■カネを追い続けるFIFA

 FIFAは32チームのFCWC案をすみやかに撤回すべきだ。少なくとも現状の形に戻すべきだ。できるなら、現在行われているFCWCを、UEFA、CONMEBOLを中心にした6つの地域連盟の「共同開催」として組織替えし、FIFAはクラブチームのサッカーからは手を引くべきだ。そして代表チームのサッカーに全力を注ぐべきだ。

 まずは、あらゆる面で無理のある「48チームのワールドカップ」を再考し、できるだけ早く32チームの大会に戻すことを検討しなければならない。カタール大会で再確認されたように、ワールドカップは世界のサッカーファンに訴えかける大きな力をもち、その可能性はまだまだ広がっている。「ナショナルチーム」という「非日常」のサッカー、その世界一を決める大会―。これほど大きな夢をもたらす大会を主催し、なおかつ組織を維持し、世界にさまざまな支援をする資金を得ながら、何をもって選手の健康を犠牲にしてカネをかせごうという新大会をつくる必要があるのだろうか。

 FIFAの大きな歴史の転換点は、1974年のジョアン・アベランジェの会長就任だった。それまで純粋に「サッカーの保護者」だった組織を、新会長就任とともにコマーシャリズムと結びつけさせ、さらにその後継者のブラッターがテレビマネーを引き込んで、FIFAは「ビッグビジネス化」への転換に成功する。

 「アベランジェ=ブラッター時代」は、ビッグビジネス化の必然として広範囲の金銭的不正の横行を招き、2015年に破綻した。しかし彼らの時代には、少なくとも「サッカーの世界化」を推薦し、「サッカー文化の保護」はしようとしてきた。ブラッターは最後まで「人による判定」の支持者であり、最後に「ゴールライン・テクノロジー」は認めたものの、それ以外のテクノロジー導入は拒否し続けた。

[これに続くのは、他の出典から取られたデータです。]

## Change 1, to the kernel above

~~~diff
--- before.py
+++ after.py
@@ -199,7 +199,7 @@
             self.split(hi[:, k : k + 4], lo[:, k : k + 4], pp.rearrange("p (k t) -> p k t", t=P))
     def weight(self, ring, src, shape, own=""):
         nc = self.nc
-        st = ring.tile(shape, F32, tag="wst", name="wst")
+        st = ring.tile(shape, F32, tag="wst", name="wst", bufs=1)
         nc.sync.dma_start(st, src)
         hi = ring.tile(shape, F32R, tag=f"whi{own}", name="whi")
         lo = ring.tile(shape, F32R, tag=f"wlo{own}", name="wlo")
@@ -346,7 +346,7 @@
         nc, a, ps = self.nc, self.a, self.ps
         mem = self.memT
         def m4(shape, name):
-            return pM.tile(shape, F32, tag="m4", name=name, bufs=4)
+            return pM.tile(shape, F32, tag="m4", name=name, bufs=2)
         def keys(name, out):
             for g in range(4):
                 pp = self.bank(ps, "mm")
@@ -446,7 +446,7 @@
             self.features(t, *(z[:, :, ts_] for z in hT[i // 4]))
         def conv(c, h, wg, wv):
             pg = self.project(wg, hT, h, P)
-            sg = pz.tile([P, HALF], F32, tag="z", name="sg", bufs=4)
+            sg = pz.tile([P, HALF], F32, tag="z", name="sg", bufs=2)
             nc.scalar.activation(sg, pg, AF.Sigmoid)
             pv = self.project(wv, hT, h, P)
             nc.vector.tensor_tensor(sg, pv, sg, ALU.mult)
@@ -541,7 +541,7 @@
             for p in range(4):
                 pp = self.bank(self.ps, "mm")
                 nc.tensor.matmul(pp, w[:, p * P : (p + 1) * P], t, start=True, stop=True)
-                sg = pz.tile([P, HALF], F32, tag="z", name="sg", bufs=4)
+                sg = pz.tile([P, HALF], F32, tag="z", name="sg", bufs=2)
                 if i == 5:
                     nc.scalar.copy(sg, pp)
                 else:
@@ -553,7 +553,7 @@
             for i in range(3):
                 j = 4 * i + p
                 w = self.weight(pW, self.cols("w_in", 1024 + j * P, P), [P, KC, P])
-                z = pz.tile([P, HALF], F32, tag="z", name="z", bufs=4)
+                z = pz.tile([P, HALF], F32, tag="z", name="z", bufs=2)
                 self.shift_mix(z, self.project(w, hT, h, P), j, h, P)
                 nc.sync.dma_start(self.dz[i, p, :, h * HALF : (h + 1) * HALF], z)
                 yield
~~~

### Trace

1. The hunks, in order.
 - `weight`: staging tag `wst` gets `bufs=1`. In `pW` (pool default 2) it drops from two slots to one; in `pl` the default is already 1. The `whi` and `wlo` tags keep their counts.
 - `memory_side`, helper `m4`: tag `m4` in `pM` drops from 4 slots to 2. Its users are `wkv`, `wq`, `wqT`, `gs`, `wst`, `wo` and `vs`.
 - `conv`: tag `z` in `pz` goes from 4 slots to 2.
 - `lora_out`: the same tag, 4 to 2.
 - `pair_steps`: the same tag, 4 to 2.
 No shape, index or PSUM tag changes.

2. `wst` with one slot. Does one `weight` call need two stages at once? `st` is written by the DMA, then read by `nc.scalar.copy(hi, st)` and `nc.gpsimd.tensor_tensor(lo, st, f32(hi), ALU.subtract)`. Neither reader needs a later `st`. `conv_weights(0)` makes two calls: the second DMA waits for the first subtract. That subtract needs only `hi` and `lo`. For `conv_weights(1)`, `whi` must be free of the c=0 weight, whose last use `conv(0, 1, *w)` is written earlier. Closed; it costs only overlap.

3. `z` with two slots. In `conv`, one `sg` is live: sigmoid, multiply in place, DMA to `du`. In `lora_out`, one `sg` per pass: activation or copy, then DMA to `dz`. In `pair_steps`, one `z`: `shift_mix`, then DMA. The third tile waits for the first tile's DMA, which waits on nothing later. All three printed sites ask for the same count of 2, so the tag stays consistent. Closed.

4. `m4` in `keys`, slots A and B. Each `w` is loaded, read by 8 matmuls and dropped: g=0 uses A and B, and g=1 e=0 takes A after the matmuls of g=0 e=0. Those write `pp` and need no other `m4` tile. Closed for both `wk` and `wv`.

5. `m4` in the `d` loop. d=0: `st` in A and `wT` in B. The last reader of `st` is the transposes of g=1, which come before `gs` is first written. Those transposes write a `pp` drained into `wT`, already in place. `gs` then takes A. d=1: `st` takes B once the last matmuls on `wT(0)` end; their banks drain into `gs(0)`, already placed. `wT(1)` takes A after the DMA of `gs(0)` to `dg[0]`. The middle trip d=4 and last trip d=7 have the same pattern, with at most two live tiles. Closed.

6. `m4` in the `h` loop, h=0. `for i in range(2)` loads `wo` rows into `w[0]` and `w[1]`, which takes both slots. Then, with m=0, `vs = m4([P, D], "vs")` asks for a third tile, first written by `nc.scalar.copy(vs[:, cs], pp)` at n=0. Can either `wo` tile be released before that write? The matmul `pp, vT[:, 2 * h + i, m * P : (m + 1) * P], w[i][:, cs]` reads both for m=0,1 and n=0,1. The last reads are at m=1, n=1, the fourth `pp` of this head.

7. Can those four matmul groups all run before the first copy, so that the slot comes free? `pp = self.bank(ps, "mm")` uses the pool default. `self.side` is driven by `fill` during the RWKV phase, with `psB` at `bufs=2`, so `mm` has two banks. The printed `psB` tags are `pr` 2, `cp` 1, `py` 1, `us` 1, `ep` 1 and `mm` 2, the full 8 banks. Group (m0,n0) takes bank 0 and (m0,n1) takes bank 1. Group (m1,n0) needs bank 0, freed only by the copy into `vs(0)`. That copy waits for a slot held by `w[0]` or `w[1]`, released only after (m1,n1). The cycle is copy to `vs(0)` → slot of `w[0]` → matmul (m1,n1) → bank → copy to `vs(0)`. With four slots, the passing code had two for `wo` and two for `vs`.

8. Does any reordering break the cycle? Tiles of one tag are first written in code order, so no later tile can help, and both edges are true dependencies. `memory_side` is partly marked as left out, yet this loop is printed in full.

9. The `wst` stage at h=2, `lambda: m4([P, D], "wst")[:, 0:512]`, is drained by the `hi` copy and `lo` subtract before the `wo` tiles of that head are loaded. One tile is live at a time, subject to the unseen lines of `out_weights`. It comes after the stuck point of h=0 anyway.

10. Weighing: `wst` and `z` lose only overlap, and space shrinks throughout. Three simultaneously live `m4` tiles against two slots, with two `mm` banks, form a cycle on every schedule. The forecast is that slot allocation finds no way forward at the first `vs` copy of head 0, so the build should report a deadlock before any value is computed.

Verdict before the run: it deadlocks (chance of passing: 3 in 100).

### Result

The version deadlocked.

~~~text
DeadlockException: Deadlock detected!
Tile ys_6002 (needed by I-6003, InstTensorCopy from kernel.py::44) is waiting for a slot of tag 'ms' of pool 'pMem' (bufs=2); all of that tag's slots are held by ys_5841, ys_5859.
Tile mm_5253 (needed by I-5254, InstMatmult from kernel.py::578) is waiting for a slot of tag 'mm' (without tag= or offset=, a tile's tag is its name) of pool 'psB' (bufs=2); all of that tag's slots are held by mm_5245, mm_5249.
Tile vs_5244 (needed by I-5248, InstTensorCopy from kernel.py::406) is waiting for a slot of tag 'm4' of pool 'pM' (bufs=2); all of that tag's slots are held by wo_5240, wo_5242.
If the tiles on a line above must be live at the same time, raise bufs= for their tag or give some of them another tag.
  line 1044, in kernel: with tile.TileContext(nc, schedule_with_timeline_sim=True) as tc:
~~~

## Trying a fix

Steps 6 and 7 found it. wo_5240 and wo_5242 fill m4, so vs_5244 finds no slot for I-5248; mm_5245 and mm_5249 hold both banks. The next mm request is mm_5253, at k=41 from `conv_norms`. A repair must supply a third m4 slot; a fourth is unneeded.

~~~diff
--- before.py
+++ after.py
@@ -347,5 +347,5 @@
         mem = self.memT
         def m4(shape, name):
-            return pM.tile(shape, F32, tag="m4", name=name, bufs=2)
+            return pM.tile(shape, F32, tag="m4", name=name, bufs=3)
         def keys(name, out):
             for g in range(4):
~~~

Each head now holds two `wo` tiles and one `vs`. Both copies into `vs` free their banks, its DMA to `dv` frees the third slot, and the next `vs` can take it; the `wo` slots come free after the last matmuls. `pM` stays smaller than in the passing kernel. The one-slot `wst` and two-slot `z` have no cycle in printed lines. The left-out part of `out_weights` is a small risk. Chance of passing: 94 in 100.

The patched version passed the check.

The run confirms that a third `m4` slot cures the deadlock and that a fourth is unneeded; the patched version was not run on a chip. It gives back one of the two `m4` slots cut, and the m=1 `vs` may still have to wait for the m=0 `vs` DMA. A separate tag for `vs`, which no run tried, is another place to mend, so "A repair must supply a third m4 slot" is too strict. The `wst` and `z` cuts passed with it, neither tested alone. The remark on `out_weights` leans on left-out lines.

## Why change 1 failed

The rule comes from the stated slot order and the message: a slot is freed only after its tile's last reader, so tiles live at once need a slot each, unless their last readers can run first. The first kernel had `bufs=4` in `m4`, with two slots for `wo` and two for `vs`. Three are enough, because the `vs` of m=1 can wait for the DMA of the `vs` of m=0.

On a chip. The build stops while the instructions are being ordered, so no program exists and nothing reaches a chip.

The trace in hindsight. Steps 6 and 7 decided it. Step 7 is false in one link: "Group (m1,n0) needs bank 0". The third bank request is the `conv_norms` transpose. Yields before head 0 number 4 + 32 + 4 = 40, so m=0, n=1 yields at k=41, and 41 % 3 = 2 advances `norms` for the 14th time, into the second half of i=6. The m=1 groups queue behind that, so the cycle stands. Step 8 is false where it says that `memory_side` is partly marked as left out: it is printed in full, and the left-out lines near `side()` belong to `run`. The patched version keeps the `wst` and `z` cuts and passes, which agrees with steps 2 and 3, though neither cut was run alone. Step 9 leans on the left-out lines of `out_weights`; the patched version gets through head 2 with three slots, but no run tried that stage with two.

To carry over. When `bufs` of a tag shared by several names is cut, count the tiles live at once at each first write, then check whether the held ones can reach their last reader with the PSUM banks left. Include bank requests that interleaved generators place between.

 しかしインファンティーノは十分な準備時間もないままにビデオ・アシスタントレフェリー(VAR)の導入を強行し、ワールドカップを誰がどう考えてもおかしい48チームにし(これも収入を増やすことが目的である)、さらには欧州のビッグクラブを利用して、ただただ「カネ」を追っている。インファンティーノの元で、21世紀のサッカーはどんな方向に進んでいくのか、危機感をもたない人がいるだろうか。